HIPAA: Issues of Health Information Privacy and Security
By Bryan Bailey, Esq., Tory McJunkin, MD, Paul Lynch, MD, & Edward Swing, PhD
Dear Arizona Pain Specialists:
My group emails appointment reminders to patients and we are considering emailing test results and other treatment information to patients. Are there any HIPAA issues we should be concerned about?
Emailing in the Dark
Dear Emailing in the Dark:
Yes, if your practice is a covered entity under HIPAA, emailing a patient or emailing patient information implicates both the HIPAA Privacy and Security Rules. The content of the email, including the patient’s email address, constitutes protected health information (PHI).
The first question you always have to ask yourself before you disclose PHI, whether via email, telephone or in person, is whether the disclosure is permitted by the Privacy Rule. Thankfully for you, disclosures for treatment purposes are always permitted. However, the second question is how much PHI you need to disclose, since the Privacy Rule requires the PHI disclosed to be the minimum necessary for the disclosure. For example, if you’re emailing an appointment reminder to a patient, the minimum PHI necessary for the disclosure would probably be the date, time and location of the appointment. Including the purpose of the appointment (e.g., follow up appointment regarding your lumbar epidural) probably would not comply with the minimum necessary requirement.
Next, the Privacy Rule requires your practice to implement safeguards to protect PHI from intentional and unintentional disclosures that violate the Privacy Rule. In addition, since PHI sent via email is in electronic form, it constitutes electronic protected health information (ePHI) and is subject to the Security Rule – the Security Rule only applies to ePHI. Generally speaking, the Security Rule requires your practice to analyze and implement technical, physical and administrative safeguards to protect the confidentiality, integrity and availability of ePHI. In layman’s terms, this means you need to make sure you have done everything you can to make sure no one other than the patient accesses the email!
Earlier this year, the Office for Civil Rights (OCR), the government agency that enforces the Privacy and Security Rules, entered into a Resolution Agreement and Corrective Action Plan with a small physician practice who OCR believed violated the Privacy and Security Rules. The information in the Agreement and Plan are telling regarding OCR’s interpretation and enforcement of these Rules.

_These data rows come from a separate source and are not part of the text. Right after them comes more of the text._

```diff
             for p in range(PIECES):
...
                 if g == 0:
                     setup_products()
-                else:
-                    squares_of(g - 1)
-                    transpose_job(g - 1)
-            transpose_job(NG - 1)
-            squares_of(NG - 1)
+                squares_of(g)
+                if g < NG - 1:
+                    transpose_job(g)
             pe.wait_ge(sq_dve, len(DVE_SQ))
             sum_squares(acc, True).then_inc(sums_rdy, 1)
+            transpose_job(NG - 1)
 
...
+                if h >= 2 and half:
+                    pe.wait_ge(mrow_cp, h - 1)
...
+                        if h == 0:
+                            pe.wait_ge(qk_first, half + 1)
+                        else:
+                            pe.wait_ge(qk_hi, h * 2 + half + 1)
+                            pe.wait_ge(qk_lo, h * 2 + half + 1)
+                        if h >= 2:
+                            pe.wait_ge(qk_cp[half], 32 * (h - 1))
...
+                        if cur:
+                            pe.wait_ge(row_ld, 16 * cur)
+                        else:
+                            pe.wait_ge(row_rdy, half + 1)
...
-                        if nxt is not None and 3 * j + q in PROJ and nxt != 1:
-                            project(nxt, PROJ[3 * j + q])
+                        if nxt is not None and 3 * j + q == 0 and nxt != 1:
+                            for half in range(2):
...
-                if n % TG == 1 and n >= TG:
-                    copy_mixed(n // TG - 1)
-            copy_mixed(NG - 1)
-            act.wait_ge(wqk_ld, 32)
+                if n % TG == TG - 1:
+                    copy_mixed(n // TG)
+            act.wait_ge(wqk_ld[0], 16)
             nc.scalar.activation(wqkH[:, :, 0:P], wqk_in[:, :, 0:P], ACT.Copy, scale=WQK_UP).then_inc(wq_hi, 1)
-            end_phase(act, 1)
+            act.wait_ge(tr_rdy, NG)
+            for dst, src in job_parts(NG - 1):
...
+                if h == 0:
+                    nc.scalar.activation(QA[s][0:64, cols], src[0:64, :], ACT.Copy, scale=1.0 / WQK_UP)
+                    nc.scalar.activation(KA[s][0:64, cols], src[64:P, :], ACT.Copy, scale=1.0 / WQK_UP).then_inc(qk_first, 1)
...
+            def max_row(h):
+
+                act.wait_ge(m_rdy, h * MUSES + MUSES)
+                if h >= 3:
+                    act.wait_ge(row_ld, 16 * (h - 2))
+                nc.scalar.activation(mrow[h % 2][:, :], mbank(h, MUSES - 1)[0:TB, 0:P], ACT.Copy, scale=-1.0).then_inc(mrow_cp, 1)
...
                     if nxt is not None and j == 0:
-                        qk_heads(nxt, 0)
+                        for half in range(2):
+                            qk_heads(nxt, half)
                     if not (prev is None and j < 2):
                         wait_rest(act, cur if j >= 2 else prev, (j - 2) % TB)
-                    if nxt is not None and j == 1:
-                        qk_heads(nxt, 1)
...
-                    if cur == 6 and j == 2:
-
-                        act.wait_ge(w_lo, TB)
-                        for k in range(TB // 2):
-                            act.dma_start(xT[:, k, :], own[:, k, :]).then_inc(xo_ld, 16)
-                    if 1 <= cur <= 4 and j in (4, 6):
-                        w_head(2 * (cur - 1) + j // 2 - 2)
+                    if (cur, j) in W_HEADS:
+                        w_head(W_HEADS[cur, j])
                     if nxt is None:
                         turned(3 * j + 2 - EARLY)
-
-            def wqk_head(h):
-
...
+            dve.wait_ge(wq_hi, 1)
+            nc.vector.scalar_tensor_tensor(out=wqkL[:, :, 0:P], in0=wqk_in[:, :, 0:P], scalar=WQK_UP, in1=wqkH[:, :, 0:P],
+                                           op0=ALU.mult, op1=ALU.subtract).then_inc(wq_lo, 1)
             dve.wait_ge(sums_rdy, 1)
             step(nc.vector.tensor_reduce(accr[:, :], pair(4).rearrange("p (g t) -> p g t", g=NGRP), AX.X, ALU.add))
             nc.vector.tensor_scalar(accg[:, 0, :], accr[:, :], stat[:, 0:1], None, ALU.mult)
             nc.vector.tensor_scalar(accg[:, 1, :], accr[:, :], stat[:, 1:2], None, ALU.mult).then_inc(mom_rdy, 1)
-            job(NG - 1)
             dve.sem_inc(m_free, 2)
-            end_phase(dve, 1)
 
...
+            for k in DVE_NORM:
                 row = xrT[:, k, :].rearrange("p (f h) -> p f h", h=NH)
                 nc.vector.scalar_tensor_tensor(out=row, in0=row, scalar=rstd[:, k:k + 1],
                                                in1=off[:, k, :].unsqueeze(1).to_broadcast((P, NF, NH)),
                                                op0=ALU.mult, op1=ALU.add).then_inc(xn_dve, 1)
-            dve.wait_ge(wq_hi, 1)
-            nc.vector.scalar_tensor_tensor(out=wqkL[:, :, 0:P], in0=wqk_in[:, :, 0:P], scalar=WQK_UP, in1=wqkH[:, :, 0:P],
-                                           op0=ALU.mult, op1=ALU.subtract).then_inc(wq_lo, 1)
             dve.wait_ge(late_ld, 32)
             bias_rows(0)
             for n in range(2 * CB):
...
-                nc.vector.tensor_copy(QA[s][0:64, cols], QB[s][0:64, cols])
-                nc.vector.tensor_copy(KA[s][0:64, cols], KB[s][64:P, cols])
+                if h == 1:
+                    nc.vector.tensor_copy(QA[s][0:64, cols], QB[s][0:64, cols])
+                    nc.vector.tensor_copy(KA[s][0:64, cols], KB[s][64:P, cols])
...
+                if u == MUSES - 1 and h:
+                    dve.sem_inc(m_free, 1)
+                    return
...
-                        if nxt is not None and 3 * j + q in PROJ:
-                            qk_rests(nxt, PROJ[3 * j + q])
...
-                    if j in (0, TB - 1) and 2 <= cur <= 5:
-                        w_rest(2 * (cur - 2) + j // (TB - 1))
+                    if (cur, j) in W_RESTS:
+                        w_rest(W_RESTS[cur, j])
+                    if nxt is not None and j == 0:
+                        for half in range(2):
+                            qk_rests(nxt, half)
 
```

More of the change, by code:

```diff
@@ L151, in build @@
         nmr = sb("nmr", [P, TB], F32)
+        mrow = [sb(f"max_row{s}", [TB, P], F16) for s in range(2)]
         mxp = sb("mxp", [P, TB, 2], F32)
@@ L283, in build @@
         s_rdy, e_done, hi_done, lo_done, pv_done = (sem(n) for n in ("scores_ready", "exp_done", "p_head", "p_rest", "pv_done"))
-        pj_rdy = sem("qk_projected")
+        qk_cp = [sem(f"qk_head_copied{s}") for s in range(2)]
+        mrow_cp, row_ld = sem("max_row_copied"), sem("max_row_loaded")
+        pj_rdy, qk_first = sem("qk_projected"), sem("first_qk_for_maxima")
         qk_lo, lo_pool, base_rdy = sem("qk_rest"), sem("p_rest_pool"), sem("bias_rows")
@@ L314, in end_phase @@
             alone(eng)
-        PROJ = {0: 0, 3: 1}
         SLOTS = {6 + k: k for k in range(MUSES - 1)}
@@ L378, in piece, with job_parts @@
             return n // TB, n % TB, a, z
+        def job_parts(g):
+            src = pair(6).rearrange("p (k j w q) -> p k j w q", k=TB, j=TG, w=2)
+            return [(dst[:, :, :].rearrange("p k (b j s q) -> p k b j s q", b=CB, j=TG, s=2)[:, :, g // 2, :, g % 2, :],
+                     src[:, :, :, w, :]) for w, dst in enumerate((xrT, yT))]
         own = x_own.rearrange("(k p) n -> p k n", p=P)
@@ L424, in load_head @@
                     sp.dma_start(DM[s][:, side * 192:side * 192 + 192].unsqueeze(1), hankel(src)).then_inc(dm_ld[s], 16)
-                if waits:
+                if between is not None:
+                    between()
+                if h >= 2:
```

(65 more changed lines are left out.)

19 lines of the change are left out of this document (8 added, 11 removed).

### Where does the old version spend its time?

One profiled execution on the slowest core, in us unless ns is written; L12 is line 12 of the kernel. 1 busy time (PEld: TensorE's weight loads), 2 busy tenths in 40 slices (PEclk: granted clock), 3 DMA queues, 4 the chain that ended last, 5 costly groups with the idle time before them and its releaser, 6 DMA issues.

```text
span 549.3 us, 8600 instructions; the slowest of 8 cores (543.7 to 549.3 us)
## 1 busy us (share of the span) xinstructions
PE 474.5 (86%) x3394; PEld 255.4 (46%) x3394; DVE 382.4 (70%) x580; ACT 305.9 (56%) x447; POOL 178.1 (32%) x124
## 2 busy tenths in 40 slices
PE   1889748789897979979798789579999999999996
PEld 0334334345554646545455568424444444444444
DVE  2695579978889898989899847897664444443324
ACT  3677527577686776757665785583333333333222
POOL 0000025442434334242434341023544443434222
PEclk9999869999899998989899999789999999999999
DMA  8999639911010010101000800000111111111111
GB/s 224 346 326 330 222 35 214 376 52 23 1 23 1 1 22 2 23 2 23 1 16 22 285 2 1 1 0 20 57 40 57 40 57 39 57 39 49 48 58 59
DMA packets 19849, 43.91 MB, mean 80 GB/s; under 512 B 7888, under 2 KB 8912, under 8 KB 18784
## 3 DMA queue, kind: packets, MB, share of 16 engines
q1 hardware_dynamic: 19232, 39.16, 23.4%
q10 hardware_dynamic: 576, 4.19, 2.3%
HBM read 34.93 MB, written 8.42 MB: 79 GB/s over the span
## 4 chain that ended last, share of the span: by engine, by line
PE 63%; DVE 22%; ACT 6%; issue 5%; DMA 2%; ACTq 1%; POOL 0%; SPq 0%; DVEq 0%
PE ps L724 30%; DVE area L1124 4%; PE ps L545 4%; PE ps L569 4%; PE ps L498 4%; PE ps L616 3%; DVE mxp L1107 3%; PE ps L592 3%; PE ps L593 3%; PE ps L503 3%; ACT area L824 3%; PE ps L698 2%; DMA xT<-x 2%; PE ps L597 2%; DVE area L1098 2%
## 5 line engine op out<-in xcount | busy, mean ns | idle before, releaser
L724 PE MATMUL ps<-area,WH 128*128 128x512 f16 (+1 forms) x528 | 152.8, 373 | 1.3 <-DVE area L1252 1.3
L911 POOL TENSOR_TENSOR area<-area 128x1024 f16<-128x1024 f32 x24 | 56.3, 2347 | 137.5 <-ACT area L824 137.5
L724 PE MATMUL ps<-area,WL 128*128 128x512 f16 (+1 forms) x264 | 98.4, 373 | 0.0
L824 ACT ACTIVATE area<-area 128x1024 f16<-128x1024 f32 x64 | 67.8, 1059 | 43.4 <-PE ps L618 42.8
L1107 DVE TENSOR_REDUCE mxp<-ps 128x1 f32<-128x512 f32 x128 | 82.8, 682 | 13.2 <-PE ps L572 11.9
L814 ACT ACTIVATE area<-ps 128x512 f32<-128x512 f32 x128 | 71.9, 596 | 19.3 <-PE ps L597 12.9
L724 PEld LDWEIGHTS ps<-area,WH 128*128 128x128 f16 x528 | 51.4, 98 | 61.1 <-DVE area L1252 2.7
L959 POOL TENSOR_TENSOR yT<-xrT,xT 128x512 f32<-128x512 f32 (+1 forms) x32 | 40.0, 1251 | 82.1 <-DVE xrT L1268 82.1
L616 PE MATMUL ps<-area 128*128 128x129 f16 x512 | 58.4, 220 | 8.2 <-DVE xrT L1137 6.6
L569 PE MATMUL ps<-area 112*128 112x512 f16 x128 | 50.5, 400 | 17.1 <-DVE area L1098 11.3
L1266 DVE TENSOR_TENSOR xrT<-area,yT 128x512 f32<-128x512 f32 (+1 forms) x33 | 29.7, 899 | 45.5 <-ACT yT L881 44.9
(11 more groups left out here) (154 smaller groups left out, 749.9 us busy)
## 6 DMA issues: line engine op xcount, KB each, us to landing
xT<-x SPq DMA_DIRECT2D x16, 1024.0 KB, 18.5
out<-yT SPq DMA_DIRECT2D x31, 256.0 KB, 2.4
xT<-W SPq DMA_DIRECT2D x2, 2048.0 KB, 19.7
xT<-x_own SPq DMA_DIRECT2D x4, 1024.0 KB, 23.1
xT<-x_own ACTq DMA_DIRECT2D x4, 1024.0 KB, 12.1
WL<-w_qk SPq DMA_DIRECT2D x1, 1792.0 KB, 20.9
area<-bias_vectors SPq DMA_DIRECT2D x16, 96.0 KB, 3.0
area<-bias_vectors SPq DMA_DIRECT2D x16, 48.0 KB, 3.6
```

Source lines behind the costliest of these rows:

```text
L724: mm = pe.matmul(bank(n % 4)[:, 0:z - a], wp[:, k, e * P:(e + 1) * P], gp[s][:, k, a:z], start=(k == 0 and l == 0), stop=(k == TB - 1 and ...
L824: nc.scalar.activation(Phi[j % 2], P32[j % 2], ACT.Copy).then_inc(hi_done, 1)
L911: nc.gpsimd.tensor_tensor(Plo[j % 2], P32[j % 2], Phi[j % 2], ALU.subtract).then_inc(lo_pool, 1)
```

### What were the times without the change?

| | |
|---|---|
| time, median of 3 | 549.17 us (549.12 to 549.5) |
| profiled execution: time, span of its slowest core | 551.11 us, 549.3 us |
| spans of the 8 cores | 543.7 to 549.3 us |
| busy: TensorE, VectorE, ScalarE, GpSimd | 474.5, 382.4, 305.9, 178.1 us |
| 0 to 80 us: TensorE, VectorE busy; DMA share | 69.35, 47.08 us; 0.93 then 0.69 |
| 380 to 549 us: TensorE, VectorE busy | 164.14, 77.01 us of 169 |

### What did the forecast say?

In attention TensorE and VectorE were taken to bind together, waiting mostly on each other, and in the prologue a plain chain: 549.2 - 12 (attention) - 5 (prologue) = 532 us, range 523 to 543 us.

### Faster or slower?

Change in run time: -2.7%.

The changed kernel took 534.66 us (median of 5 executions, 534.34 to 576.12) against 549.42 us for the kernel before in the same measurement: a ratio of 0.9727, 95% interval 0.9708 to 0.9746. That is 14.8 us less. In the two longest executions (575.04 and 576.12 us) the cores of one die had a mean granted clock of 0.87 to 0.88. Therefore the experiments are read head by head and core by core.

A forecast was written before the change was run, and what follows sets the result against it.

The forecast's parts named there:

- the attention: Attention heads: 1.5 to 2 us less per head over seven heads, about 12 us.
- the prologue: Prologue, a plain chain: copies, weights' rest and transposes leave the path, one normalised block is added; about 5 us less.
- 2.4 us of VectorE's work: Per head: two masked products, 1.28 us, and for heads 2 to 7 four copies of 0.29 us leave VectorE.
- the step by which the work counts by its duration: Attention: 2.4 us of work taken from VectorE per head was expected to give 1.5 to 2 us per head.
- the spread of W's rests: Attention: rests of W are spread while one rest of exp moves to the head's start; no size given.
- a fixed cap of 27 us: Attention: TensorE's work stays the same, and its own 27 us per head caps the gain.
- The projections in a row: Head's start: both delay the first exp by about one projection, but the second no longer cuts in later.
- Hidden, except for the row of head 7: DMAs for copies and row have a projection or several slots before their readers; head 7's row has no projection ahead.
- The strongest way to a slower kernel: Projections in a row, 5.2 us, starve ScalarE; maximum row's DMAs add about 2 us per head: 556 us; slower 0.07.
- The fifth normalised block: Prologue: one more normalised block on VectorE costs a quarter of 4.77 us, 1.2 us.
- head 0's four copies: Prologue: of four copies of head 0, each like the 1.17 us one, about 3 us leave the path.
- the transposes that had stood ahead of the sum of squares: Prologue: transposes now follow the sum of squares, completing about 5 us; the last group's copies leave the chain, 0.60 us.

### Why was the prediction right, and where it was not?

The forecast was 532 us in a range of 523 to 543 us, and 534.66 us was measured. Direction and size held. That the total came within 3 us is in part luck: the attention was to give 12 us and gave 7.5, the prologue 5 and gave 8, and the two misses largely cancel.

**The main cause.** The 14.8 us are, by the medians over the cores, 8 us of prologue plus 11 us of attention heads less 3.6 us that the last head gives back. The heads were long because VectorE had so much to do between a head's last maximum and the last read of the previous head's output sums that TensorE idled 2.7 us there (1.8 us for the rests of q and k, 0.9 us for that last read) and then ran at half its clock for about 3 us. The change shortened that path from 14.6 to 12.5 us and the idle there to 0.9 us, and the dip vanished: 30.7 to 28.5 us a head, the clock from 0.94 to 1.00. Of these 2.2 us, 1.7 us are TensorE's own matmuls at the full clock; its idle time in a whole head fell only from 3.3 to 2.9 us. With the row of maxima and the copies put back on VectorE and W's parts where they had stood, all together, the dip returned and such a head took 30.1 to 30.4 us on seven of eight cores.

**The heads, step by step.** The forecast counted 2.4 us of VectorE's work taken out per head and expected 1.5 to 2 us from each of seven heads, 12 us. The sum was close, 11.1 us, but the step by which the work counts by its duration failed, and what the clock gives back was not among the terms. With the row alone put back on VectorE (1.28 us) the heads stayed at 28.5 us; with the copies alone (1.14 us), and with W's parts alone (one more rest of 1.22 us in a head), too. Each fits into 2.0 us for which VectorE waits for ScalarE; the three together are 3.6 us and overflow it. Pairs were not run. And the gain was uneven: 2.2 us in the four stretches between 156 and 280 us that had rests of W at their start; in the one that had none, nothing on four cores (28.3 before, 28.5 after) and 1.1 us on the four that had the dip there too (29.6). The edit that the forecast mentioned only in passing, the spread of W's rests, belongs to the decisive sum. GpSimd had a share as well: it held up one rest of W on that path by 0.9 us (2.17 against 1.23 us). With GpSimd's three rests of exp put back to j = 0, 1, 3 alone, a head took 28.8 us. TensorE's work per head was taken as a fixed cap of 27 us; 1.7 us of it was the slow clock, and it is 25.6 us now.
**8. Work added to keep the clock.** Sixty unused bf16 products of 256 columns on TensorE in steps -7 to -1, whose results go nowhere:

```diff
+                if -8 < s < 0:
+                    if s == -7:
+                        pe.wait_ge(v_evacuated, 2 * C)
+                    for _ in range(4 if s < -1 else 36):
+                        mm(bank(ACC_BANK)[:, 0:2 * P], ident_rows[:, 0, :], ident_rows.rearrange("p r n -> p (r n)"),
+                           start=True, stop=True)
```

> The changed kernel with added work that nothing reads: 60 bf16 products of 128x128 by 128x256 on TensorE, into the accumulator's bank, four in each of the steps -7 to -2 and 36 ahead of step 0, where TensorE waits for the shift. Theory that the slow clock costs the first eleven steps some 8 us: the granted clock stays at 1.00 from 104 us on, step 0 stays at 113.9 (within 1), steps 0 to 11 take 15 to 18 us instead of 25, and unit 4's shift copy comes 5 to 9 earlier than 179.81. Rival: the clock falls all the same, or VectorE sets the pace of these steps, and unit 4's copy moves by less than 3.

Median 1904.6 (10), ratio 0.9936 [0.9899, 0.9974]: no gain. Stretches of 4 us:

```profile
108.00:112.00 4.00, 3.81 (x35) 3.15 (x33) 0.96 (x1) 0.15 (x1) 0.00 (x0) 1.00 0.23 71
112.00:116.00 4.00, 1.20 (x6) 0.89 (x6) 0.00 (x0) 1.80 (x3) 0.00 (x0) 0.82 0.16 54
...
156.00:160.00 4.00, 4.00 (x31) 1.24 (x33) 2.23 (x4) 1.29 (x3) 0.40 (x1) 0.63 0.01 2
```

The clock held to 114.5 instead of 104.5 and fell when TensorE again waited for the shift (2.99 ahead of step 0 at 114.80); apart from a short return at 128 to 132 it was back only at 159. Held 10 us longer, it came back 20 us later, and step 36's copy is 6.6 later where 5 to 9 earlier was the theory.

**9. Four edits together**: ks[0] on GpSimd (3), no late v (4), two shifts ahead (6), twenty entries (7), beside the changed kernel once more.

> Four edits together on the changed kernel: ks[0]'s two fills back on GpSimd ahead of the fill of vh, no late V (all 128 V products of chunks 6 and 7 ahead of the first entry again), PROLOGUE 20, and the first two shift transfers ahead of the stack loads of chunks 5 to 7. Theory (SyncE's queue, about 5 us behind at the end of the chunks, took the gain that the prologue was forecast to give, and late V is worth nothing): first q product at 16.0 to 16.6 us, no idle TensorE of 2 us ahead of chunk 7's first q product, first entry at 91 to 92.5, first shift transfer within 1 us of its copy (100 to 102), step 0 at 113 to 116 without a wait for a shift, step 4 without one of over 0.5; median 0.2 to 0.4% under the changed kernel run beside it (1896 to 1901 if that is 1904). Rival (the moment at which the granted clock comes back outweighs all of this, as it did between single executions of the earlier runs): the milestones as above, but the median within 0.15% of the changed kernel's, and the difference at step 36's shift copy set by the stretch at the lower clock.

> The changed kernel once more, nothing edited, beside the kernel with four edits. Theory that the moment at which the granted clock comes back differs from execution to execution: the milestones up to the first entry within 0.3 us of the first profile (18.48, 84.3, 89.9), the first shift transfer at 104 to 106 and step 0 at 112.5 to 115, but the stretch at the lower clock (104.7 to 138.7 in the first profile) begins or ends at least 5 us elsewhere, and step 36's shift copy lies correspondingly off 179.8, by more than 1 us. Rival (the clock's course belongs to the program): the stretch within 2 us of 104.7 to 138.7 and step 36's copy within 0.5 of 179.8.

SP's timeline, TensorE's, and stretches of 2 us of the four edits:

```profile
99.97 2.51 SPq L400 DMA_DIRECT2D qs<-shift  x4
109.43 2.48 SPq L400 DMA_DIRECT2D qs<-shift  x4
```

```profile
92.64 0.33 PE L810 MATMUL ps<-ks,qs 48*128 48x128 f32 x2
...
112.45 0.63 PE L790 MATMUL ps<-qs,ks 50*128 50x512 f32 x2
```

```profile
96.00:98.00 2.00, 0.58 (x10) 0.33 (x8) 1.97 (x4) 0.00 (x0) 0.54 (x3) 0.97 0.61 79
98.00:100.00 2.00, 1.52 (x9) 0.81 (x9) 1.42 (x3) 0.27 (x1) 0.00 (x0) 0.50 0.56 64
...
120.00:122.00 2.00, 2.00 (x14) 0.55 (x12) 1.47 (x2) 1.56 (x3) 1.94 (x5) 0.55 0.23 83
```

For example, one of the ways in which OCR believed the group violated the Rules was that the group’s employees emailed ePHI amongst themselves. Specifically, the Agreement states that the group “failed to conduct an accurate and thorough assessment of the potential risks and vulnerabilities to the confidentiality, integrity and availability of the ePHI held by the” group. In addition, the group’s employees used Internet-based public email providers (e.g., Yahoo!, Hotmail, Gmail, etc.) to email the ePHI. The Agreement states that the group permitted these providers “to receive, store, maintain and transmit ePHI on the
Among other things, the Corrective Action Plan requires the group to perform a risk assessment of all of its ePHI and implement a “risk management plan that implements security measures sufficient to reduce risks and vulnerabilities to ePHI identified by the risk assessment….” The Plan also requires the group to ensure that all “ePHI transmitted over an electronic communications network” is “encrypt[ed] or otherwise adequately safeguard[ed]” against unauthorized access. Incidentally, the Plan requires the group to “submit evidence to satisfy this obligation that includes text messaging of ePHI.” In other words, the Plan requires all of the group’s emails and text messages containing ePHI to be encrypted!
In addition to complying with all of the obligations in the Plan, the group paid OCR $100,000 to resolve the matter. That may seem like a lot (and it is), however, OCR could have imposed significantly higher financial penalties.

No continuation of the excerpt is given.